Therapists abuzzPosted: September 24, 2012
I spent the morning at Einstein Bagels in Fairfax. Had you come to the back of the restaurant, you would have seen the nook that we have begun to call our home on the last Monday of every month. “We” are a group of therapists who meet to network, consult and generally shmooze over coffee and a bagel. We are an informal branch of a wonderful group, DC Therapist Moms created by Jennifer Kogan, whose vision was to have a network of women who are raising children and building therapy practices. Jen has done an amazing job in connecting us to one another. So amazing, in fact, that we formed our own little coffee klatsch on this side of the river.
I never know who will be there when I cross the border from Reston/Herndon
all the way over to Fairfax, but I have never been disappointed. Sometimes it is a handful of therapists; psychologists, social workers, marriage therapists and even psychiatrists have joined our midst. One time it was just three of us and it afforded us the opportunity to have an intimate discussion about some particularly difficult cases. Today there were ten therapists from the ranks of a sports psychologist, someone who focuses on chronic pain, an infertility specialist and some trauma workers. There were also several couples therapists, women’s counselors, adolescent and adoption specialists and a mom of five returning to the work force.
We often start as a group, do introductions, and then for those who were late (I am telling you that road to Fairfax is LONG) do re-introductions. A discussion always evolves from the introductions, often it is someone who is new to private practice (these women
talked me off the ledge held my hand when I was about to open my practice back in May) who is asking questions and trying to figure out how to make it all happen. Today we were made aware that one of us is doing some good clinical work on her bike while someone else may have shared a therapeutic tip on the golf course. We therapists are adaptable, if nothing else.
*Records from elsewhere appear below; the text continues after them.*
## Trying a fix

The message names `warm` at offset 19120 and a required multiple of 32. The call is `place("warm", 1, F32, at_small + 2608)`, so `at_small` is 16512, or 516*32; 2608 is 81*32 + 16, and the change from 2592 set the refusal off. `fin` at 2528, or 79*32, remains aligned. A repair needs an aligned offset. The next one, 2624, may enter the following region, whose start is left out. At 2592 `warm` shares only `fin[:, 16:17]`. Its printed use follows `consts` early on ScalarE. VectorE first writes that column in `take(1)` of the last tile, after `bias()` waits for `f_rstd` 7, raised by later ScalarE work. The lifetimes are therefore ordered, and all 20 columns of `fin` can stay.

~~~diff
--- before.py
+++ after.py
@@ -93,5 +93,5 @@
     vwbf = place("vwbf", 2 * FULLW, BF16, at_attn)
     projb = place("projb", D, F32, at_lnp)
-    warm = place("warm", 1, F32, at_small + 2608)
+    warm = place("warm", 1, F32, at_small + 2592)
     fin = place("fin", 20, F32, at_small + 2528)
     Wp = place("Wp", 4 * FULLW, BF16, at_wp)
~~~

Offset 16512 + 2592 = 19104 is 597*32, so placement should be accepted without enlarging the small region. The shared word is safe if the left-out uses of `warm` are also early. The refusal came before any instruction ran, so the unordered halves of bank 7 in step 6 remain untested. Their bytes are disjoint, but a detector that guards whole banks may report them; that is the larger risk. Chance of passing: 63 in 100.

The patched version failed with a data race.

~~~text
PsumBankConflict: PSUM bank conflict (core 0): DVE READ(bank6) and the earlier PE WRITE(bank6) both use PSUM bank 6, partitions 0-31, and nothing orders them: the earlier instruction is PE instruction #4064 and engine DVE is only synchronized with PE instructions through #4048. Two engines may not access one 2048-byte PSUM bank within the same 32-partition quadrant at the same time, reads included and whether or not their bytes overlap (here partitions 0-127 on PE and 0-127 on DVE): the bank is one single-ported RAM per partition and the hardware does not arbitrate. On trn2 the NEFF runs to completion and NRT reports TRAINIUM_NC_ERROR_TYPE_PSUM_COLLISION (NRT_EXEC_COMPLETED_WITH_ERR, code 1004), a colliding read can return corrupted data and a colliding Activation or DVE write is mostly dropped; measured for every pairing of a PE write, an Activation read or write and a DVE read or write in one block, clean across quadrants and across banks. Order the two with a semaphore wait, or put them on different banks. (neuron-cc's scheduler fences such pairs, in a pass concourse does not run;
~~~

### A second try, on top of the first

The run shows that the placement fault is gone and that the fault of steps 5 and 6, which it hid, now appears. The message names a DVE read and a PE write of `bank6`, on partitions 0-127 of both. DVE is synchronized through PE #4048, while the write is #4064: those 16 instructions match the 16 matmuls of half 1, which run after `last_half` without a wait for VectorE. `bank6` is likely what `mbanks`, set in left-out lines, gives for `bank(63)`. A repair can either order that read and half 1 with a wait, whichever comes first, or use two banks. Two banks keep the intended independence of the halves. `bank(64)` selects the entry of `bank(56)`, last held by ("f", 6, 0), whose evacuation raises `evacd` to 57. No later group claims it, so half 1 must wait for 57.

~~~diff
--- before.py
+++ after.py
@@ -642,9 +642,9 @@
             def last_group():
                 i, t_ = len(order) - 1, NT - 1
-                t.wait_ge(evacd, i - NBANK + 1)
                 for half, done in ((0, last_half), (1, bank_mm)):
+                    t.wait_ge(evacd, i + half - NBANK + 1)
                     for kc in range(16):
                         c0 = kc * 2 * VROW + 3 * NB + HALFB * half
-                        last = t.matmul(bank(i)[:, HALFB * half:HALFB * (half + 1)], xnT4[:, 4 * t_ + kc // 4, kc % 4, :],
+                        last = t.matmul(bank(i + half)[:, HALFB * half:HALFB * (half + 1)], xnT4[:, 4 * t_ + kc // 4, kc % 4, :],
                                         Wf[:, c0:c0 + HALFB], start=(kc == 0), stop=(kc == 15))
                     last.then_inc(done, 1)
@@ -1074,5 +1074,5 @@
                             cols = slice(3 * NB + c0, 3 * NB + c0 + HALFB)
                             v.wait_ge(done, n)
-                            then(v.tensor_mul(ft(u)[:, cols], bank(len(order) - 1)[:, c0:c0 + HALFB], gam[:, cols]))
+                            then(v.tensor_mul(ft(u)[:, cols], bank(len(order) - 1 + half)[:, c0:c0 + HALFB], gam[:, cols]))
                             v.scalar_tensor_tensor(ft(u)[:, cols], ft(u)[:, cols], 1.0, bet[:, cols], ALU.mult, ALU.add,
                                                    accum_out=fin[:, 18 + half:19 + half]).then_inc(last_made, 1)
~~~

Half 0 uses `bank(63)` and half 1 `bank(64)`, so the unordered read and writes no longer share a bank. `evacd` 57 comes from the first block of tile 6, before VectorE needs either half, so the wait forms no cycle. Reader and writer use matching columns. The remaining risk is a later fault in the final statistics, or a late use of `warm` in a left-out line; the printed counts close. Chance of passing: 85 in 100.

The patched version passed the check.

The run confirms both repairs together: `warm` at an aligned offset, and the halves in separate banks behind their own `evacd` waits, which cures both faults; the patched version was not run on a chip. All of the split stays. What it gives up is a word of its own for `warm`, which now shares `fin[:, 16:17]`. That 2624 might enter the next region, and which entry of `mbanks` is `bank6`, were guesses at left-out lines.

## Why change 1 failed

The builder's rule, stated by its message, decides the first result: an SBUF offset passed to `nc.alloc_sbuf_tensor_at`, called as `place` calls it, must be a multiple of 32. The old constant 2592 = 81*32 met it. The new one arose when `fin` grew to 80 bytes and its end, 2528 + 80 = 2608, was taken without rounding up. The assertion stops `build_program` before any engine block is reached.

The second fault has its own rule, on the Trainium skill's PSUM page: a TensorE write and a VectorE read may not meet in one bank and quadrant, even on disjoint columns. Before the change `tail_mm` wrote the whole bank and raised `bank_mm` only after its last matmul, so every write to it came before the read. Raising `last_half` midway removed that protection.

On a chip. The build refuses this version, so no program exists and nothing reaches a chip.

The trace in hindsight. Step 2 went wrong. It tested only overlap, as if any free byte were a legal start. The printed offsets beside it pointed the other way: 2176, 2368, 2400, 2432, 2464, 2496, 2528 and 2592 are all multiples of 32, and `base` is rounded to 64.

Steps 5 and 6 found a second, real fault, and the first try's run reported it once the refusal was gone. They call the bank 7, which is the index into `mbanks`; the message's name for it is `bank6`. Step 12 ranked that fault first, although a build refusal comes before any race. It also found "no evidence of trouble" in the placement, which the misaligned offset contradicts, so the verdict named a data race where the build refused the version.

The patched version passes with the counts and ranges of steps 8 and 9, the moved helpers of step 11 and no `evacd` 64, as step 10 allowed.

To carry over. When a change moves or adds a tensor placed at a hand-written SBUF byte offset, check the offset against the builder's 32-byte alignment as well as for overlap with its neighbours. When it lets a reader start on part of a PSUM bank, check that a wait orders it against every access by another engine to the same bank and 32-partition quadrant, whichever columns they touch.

A big topic of discussion is technology. There might be a therapist or two at our table that grew up in the 70’s and learned to use a typewriter rather than a keyboard. We “mature” therapists are eager to learn from the young whippersnappers in the group about how to incorporate Facebook, Twitter or any of the newest and shiniest gadgets or websites into our practice. (Note to self, someone mentioned Big Tent, must check it out and see if it will work for our group).
By the end of the meeting the ten of us had broken into three or four different conversations. On my left, I was discussing raising teenagers while on my right, I was engaged with two young therapists who had toddlers at home! Across from me, I was eavesdropping on a conversation about how we can post information to each other, thus the Big Tent reminder and on the other end of the table there were two intense conversations that I missed altogether.
And, as usual, there are laughs. How could a lively group of women sit around a table without a good belly laugh to remind us that it is this connection and sharing that keeps us going?